____ Information shown
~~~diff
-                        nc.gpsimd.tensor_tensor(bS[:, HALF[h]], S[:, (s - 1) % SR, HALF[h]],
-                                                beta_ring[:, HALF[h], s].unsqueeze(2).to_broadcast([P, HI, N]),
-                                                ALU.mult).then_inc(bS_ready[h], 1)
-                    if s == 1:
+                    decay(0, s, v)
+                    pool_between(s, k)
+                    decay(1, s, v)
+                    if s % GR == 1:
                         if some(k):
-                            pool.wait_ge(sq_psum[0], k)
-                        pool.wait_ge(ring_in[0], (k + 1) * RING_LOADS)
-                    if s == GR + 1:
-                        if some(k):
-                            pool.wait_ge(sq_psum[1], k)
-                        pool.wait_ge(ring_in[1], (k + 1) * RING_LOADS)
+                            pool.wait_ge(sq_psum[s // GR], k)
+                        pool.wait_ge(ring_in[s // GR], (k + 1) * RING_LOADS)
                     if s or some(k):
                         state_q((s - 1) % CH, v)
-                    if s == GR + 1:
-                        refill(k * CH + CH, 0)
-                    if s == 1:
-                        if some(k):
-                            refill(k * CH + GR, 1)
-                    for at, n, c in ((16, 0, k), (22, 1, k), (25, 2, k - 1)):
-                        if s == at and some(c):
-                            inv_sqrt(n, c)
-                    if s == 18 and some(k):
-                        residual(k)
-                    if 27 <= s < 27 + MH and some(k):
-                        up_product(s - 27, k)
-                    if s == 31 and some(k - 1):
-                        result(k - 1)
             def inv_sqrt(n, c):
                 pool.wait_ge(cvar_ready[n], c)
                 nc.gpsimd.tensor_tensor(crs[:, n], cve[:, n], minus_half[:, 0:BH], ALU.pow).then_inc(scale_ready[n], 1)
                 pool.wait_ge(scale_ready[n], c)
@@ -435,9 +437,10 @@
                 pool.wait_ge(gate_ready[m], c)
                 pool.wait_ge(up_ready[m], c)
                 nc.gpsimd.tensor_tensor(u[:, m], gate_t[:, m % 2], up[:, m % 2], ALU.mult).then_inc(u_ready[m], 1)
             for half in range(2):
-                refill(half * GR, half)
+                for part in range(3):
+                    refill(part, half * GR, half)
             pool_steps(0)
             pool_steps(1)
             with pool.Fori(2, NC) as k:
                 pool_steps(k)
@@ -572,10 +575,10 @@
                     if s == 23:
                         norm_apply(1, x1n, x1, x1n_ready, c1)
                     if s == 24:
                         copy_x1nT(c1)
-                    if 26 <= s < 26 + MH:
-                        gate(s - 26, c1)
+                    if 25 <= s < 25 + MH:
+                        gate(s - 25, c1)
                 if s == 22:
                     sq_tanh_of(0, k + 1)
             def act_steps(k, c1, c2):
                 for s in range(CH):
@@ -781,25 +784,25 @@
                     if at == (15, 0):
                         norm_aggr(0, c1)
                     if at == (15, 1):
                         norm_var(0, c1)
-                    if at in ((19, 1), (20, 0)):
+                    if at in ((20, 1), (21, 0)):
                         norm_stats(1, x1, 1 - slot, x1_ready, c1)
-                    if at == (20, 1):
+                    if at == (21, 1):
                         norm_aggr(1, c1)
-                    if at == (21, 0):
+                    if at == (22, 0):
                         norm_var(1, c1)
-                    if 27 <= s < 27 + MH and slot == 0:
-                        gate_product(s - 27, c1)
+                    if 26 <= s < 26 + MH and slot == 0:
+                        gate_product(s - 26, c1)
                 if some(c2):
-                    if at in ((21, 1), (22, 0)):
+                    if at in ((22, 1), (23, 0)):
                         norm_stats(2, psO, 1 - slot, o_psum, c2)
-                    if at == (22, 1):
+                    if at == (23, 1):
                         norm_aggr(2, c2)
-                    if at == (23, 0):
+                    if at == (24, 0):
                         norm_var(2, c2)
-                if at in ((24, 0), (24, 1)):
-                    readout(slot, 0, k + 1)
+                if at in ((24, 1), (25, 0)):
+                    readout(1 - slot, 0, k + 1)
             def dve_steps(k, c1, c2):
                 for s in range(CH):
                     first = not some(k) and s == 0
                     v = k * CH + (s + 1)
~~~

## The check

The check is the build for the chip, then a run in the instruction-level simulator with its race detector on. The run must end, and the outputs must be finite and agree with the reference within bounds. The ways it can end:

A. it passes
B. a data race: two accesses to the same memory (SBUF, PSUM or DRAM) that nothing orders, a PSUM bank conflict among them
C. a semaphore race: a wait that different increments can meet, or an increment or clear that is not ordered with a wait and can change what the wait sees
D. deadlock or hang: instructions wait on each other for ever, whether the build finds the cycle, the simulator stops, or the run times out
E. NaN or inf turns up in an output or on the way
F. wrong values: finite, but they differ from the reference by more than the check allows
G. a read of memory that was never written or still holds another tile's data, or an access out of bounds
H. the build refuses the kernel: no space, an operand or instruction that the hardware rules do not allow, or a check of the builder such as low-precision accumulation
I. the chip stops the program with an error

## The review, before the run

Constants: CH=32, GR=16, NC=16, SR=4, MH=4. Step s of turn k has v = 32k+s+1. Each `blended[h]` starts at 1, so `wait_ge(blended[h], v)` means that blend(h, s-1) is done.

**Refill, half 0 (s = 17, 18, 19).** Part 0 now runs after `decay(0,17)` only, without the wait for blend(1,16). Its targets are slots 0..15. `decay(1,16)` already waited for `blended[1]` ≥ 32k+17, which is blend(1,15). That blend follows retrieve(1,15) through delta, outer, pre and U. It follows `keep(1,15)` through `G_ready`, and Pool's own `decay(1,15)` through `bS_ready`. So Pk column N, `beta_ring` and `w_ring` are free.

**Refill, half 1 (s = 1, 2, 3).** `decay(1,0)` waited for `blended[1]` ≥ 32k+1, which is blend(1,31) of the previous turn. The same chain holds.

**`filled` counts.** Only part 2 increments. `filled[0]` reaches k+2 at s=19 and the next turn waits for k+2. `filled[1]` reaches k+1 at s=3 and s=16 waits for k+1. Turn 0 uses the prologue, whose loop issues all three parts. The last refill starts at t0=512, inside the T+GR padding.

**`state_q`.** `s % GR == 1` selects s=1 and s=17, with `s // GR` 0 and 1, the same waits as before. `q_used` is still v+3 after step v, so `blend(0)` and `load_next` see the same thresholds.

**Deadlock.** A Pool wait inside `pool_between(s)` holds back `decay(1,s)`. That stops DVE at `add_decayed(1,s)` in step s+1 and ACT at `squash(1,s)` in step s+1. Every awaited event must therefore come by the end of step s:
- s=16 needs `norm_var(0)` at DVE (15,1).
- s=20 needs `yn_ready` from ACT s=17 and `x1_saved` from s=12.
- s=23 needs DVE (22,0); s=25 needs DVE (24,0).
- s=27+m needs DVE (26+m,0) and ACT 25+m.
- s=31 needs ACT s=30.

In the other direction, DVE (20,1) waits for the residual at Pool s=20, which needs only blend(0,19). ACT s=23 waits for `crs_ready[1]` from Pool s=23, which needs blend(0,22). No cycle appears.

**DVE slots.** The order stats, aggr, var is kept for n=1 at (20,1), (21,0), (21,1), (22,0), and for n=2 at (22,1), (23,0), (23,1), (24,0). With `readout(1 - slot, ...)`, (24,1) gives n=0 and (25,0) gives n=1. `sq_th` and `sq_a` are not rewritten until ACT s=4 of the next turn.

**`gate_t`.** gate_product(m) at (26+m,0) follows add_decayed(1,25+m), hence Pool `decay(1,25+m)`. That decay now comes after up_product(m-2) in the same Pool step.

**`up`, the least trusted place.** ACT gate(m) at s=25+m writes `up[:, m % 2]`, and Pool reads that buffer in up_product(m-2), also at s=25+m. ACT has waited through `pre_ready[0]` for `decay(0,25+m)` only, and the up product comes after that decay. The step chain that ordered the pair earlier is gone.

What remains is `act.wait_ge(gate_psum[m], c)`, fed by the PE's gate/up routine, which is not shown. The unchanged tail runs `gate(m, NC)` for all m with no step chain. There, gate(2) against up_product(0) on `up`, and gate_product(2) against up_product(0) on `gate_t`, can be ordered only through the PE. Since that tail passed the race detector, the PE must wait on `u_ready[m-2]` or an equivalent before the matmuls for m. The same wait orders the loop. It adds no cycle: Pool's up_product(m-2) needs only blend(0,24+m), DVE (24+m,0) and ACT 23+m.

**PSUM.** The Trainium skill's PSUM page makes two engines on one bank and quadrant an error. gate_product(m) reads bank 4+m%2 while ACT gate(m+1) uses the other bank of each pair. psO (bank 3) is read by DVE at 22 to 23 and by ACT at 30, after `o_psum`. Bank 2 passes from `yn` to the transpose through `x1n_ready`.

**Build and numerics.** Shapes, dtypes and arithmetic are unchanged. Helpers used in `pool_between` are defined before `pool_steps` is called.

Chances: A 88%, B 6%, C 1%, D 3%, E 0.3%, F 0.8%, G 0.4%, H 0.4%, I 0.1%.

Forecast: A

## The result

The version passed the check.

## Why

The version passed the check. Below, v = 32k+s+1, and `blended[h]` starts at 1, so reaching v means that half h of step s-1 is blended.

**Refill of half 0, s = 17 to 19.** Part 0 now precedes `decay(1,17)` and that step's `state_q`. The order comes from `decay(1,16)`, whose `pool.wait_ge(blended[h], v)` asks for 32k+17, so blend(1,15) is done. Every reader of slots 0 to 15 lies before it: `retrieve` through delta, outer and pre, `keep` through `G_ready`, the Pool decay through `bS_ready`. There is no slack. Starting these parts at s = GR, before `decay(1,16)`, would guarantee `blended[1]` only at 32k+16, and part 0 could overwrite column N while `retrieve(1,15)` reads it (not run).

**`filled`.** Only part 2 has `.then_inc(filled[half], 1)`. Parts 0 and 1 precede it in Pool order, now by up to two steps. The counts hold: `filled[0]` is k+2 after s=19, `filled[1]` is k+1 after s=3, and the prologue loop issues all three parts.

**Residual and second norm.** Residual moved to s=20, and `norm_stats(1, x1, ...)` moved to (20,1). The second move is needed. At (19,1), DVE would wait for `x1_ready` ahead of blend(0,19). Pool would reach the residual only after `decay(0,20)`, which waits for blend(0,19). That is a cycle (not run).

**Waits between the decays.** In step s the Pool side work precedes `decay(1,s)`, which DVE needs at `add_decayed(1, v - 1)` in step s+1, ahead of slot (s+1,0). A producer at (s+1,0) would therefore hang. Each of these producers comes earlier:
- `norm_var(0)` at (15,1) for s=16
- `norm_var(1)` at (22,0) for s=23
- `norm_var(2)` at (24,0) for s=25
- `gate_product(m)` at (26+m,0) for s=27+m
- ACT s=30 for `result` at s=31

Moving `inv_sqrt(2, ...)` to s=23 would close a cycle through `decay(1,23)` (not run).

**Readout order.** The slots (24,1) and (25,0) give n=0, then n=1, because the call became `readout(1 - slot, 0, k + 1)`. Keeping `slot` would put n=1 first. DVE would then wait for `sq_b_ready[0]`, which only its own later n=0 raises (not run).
________
Task statement: Exactly as they stand, set down the lines from the top of the data through the line with "pool.wait_ge(up_ready[m], c)".

Solution to this task:
~~~diff
-                        nc.gpsimd.tensor_tensor(bS[:, HALF[h]], S[:, (s - 1) % SR, HALF[h]],
-                                                beta_ring[:, HALF[h], s].unsqueeze(2).to_broadcast([P, HI, N]),
-                                                ALU.mult).then_inc(bS_ready[h], 1)
-                    if s == 1:
+                    decay(0, s, v)
+                    pool_between(s, k)
+                    decay(1, s, v)
+                    if s % GR == 1:
                         if some(k):
-                            pool.wait_ge(sq_psum[0], k)
-                        pool.wait_ge(ring_in[0], (k + 1) * RING_LOADS)
-                    if s == GR + 1:
-                        if some(k):
-                            pool.wait_ge(sq_psum[1], k)
-                        pool.wait_ge(ring_in[1], (k + 1) * RING_LOADS)
+                            pool.wait_ge(sq_psum[s // GR], k)
+                        pool.wait_ge(ring_in[s // GR], (k + 1) * RING_LOADS)
                     if s or some(k):
                         state_q((s - 1) % CH, v)
-                    if s == GR + 1:
-                        refill(k * CH + CH, 0)
-                    if s == 1:
-                        if some(k):
-                            refill(k * CH + GR, 1)
-                    for at, n, c in ((16, 0, k), (22, 1, k), (25, 2, k - 1)):
-                        if s == at and some(c):
-                            inv_sqrt(n, c)
-                    if s == 18 and some(k):
-                        residual(k)
-                    if 27 <= s < 27 + MH and some(k):
-                        up_product(s - 27, k)
-                    if s == 31 and some(k - 1):
-                        result(k - 1)
             def inv_sqrt(n, c):
                 pool.wait_ge(cvar_ready[n], c)
                 nc.gpsimd.tensor_tensor(crs[:, n], cve[:, n], minus_half[:, 0:BH], ALU.pow).then_inc(scale_ready[n], 1)
                 pool.wait_ge(scale_ready[n], c)
@@ -435,9 +437,10 @@
                 pool.wait_ge(gate_ready[m], c)
                 pool.wait_ge(up_ready[m], c)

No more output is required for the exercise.